Return only the stretch of the material below that begins with the line containing "Executions in which" and ends with the line containing "- Term 1: TensorE's", exactly; both of those lines belong to it.
(MATERIAL TO PROCESS begins)
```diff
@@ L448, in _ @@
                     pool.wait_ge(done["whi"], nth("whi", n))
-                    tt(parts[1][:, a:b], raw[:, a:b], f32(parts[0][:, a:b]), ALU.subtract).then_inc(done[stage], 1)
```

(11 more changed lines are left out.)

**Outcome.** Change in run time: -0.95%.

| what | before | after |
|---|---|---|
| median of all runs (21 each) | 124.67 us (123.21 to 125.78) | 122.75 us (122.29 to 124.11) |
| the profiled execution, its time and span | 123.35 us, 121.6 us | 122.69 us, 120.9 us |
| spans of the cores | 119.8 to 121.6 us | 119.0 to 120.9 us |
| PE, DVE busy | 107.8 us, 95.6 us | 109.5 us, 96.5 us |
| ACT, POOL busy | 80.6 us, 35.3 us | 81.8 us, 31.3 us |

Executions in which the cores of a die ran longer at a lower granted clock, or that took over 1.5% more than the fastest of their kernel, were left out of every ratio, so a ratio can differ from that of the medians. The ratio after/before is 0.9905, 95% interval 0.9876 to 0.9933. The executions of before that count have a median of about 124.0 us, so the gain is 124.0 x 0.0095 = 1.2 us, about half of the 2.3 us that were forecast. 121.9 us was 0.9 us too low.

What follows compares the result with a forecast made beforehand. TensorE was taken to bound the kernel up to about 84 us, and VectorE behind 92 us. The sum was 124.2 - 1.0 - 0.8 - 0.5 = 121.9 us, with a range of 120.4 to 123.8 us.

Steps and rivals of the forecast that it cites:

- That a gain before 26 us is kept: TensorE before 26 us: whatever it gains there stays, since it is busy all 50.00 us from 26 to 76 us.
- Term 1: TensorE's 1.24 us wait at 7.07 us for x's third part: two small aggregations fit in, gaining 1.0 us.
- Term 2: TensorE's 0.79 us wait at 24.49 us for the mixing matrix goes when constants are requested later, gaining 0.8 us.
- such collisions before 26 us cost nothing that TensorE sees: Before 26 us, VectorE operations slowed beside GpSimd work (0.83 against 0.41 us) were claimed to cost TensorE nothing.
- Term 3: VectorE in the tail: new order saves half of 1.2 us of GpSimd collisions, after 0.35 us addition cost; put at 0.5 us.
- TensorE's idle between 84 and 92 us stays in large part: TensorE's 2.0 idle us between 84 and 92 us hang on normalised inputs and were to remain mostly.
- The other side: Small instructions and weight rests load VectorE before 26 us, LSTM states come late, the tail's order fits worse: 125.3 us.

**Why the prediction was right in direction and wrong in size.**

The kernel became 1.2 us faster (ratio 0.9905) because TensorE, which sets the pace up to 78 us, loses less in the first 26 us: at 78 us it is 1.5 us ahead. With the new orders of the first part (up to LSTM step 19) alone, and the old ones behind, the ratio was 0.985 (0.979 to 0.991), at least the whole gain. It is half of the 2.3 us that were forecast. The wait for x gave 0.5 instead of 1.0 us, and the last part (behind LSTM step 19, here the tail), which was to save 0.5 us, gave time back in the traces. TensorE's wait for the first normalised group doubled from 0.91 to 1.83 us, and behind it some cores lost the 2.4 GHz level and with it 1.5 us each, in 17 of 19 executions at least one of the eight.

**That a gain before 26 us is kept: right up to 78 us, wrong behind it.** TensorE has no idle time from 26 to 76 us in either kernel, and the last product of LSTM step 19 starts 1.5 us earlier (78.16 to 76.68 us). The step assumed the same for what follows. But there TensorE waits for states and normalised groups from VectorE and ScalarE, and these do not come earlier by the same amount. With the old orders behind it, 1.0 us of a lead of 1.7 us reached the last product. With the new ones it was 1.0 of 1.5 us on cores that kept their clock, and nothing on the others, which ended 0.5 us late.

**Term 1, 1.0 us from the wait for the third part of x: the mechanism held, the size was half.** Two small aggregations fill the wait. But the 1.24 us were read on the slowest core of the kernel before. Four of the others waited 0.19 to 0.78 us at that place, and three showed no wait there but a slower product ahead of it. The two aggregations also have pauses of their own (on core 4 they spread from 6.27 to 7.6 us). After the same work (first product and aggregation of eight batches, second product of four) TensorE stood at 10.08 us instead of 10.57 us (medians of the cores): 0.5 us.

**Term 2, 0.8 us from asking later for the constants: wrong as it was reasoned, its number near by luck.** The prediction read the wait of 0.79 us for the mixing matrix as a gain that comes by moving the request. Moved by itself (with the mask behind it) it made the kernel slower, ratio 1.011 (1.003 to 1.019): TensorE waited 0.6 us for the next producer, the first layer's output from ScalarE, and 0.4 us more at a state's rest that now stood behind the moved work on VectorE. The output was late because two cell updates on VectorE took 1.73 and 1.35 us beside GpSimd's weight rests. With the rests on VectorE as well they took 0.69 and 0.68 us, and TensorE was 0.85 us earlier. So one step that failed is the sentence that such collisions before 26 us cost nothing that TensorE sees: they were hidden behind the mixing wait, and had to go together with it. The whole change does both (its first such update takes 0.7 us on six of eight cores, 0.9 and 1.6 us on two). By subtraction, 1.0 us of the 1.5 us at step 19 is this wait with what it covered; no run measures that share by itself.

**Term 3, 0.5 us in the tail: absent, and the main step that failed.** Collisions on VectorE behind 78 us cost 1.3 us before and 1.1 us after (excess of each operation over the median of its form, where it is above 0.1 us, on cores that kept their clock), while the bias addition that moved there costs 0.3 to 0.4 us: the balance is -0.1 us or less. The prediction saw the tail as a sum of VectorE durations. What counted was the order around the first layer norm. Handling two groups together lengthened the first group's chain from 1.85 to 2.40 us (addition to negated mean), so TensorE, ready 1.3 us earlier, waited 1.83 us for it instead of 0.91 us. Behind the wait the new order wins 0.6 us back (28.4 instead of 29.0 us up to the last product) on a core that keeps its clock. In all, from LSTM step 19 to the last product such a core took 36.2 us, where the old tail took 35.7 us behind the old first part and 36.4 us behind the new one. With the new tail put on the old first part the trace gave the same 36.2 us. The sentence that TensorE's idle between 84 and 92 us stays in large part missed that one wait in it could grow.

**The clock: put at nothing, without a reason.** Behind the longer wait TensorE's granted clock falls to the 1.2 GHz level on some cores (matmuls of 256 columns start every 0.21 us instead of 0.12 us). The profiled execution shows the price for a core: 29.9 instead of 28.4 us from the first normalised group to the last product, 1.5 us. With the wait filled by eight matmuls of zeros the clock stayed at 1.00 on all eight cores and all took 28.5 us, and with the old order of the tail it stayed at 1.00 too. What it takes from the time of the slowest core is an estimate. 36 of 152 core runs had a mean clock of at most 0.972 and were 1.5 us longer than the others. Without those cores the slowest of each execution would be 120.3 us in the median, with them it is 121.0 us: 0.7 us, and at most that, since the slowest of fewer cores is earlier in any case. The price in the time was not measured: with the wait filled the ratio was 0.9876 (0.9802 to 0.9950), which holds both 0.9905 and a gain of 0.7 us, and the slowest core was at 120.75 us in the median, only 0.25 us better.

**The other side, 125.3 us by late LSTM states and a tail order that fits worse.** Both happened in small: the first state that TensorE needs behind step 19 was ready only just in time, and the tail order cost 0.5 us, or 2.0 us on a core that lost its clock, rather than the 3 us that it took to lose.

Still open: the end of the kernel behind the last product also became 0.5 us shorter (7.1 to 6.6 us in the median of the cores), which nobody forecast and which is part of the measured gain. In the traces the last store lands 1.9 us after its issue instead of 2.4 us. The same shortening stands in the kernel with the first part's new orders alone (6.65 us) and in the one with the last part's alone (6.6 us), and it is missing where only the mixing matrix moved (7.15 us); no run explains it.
(MATERIAL TO PROCESS ends)
(MATERIAL TO PROCESS begins)
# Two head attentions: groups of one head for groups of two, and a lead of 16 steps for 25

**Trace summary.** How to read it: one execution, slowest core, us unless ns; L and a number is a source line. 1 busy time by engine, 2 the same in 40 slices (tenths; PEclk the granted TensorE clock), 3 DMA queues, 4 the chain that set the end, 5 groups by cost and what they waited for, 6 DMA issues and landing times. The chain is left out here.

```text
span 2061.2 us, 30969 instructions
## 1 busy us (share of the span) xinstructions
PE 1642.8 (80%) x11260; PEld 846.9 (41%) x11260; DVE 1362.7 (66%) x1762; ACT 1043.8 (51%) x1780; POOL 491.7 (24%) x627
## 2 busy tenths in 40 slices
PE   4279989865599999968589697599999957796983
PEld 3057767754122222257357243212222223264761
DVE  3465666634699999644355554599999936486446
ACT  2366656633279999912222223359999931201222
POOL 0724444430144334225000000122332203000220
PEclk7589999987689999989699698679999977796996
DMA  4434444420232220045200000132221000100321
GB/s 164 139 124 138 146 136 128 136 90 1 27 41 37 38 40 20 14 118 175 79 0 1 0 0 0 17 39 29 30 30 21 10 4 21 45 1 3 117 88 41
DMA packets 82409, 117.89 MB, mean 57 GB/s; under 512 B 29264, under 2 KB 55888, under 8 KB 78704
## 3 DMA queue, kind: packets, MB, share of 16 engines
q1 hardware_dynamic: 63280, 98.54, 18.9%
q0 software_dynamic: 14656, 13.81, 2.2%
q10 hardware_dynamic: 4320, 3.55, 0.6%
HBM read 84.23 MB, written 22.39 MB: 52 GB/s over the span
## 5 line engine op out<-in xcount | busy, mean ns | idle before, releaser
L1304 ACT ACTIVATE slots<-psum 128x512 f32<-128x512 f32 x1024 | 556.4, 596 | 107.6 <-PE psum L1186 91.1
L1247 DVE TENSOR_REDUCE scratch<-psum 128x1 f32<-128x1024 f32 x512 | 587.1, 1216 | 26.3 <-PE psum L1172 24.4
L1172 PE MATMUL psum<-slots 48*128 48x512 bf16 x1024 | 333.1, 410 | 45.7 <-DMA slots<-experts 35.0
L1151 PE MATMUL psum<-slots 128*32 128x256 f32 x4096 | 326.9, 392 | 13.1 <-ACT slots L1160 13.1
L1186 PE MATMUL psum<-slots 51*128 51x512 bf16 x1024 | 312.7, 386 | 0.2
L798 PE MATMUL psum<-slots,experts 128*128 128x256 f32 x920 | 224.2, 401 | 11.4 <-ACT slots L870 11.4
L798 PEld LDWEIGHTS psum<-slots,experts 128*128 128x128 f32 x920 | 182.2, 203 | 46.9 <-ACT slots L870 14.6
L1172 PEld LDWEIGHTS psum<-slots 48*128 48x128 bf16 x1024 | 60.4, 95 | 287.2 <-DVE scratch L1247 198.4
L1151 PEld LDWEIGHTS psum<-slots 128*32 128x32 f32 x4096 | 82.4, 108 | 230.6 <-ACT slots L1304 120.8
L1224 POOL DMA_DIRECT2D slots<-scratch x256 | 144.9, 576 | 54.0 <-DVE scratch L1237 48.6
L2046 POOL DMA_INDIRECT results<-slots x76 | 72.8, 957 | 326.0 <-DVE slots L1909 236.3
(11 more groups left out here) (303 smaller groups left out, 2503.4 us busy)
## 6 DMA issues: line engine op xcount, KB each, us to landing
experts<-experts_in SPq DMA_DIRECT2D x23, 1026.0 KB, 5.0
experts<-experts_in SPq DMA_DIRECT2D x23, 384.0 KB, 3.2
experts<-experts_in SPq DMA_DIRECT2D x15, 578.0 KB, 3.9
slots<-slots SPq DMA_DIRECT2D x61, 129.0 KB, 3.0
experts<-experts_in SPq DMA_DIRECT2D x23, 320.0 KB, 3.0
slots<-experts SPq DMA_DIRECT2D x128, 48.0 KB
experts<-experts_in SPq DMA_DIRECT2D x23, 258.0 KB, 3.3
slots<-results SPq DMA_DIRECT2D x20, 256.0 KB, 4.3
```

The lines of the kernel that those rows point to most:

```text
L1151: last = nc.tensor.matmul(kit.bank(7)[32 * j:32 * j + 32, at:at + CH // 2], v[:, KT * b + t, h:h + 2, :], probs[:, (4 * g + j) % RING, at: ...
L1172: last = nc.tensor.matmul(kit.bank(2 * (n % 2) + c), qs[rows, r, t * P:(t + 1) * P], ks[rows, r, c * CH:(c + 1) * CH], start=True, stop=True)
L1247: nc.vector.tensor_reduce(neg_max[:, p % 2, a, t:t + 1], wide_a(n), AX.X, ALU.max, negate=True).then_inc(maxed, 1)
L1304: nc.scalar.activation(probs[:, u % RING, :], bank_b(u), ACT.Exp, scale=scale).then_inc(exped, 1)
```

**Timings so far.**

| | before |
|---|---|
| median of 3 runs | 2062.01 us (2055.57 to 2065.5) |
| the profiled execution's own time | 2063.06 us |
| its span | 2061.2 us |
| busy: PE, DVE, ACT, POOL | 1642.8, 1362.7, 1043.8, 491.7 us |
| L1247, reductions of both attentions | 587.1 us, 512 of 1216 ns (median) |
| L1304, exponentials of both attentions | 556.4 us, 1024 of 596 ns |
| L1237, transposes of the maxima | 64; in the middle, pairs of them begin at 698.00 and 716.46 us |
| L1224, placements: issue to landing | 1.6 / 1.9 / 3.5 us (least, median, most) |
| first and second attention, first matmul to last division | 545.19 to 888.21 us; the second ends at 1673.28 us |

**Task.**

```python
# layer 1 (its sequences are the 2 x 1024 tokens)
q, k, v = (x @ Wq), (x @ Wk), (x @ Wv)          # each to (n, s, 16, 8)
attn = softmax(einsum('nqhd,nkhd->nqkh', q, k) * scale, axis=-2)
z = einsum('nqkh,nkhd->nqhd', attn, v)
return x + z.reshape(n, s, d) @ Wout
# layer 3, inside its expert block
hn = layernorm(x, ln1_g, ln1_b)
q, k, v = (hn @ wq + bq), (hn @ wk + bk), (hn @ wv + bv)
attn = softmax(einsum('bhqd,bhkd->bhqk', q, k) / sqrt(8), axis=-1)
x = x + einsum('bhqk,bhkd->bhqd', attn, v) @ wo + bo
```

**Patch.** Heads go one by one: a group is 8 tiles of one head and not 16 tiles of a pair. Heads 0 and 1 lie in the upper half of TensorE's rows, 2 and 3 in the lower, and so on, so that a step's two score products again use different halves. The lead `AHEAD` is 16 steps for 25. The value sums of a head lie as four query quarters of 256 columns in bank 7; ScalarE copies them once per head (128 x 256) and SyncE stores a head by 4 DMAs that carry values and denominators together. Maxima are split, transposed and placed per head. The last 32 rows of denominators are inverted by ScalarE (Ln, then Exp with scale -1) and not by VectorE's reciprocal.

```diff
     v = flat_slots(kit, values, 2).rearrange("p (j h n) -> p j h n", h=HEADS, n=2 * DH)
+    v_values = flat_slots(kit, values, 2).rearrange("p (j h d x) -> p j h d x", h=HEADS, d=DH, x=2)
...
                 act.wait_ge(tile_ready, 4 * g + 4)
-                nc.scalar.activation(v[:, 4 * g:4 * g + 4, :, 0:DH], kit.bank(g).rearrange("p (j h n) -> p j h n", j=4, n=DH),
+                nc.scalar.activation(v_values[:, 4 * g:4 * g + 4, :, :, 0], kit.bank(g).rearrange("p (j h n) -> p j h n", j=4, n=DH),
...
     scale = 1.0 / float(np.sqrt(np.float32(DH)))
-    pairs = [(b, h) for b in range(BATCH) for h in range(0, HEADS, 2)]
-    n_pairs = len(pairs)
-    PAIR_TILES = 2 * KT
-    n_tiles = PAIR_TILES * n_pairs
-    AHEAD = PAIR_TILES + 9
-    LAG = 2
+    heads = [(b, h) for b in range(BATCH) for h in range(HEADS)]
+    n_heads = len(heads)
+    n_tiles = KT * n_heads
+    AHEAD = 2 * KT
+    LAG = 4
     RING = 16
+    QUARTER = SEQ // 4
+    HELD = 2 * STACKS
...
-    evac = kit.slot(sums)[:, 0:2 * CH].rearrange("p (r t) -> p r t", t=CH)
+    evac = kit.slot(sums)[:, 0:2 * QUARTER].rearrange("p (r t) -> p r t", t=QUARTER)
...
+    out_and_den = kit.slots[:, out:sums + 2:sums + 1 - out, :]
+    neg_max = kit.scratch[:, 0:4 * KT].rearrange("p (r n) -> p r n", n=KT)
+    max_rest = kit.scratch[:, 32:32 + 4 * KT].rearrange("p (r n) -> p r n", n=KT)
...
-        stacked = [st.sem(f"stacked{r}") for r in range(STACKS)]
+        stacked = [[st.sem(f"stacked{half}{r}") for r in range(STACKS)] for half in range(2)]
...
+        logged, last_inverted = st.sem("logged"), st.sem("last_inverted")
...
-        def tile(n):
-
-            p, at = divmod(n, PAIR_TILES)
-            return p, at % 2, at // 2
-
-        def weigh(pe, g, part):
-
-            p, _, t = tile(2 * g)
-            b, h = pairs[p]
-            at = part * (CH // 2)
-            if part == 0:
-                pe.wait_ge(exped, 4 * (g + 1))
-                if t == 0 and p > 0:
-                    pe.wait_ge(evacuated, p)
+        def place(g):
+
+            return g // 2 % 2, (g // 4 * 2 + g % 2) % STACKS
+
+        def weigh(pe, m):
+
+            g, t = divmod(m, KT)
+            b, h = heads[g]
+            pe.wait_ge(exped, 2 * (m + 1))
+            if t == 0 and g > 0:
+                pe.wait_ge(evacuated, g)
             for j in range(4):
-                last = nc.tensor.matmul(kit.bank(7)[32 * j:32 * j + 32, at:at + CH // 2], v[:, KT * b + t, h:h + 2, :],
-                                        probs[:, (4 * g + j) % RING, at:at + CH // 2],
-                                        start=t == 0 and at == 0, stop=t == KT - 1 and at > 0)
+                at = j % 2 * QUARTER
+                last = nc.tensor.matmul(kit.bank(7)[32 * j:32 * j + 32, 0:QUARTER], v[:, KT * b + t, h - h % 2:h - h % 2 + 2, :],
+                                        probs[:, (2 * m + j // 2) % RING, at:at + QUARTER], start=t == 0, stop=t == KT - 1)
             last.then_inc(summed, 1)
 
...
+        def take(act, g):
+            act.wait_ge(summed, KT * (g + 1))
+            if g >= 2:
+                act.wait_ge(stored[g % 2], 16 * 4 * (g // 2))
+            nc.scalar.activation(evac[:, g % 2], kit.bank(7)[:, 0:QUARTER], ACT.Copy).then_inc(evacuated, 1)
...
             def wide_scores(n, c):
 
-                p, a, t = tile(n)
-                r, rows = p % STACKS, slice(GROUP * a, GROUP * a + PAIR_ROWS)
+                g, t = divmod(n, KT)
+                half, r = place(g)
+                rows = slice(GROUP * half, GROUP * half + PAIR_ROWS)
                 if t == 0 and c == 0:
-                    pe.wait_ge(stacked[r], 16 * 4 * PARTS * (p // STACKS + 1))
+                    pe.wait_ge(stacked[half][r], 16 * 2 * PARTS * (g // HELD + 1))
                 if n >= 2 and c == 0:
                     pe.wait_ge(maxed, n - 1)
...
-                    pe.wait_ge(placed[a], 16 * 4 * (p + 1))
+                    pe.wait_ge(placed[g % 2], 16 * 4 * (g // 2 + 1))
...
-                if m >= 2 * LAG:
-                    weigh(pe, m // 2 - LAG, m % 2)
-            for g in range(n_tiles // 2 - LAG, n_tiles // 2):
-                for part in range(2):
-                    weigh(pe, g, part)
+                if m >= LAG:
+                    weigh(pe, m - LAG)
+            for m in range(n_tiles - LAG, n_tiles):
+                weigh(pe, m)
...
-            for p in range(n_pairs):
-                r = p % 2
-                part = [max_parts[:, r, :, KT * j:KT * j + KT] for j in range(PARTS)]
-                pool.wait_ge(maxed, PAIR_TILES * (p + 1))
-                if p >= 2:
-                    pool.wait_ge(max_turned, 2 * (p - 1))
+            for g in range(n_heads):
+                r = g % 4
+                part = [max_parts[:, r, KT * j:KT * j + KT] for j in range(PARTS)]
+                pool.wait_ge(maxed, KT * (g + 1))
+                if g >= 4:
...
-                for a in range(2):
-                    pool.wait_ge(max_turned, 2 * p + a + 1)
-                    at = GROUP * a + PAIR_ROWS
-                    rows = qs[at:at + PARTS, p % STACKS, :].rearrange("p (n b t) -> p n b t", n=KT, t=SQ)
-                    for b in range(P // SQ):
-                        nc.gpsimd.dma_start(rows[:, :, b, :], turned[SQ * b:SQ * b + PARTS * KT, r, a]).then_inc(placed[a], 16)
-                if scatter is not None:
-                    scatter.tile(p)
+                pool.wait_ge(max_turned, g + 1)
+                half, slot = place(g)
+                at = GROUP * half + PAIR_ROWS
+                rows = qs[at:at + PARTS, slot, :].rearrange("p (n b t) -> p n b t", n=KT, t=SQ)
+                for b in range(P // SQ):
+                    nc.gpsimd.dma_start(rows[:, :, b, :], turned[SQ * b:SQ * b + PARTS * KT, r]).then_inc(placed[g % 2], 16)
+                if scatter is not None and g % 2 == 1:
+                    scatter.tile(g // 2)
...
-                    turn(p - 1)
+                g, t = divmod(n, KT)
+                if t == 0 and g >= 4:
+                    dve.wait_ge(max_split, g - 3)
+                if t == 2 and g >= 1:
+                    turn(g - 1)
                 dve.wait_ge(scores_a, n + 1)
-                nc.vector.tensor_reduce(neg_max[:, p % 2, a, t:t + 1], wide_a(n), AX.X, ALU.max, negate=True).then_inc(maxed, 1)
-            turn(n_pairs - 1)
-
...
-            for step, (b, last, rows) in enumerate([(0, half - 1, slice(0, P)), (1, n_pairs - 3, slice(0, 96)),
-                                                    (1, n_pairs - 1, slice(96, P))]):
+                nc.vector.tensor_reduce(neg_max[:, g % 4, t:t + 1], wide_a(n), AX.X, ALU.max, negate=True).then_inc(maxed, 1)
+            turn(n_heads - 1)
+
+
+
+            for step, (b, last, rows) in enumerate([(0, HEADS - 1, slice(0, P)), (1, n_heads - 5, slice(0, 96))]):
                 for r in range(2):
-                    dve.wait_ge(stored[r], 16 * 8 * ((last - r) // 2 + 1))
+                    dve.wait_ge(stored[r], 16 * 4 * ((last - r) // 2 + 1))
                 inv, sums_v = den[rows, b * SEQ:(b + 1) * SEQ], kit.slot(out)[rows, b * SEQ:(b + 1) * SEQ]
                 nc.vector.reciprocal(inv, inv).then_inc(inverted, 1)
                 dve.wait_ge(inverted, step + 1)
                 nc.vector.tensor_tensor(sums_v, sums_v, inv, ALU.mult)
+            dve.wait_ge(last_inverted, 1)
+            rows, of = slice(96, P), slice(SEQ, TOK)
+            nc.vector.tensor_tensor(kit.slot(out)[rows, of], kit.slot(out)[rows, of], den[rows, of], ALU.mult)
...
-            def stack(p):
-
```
(MATERIAL TO PROCESS ends)
→ SOLUTION
Executions in which the cores of a die ran longer at a lower granted clock, or that took over 1.5% more than the fastest of their kernel, were left out of every ratio, so a ratio can differ from that of the medians. The ratio after/before is 0.9905, 95% interval 0.9876 to 0.9933. The executions of before that count have a median of about 124.0 us, so the gain is 124.0 x 0.0095 = 1.2 us, about half of the 2.3 us that were forecast. 121.9 us was 0.9 us too low.

What follows compares the result with a forecast made beforehand. TensorE was taken to bound the kernel up to about 84 us, and VectorE behind 92 us. The sum was 124.2 - 1.0 - 0.8 - 0.5 = 121.9 us, with a range of 120.4 to 123.8 us.

Steps and rivals of the forecast that it cites:

- That a gain before 26 us is kept: TensorE before 26 us: whatever it gains there stays, since it is busy all 50.00 us from 26 to 76 us.
- Term 1: TensorE's 1.24 us wait at 7.07 us for x's third part: two small aggregations fit in, gaining 1.0 us.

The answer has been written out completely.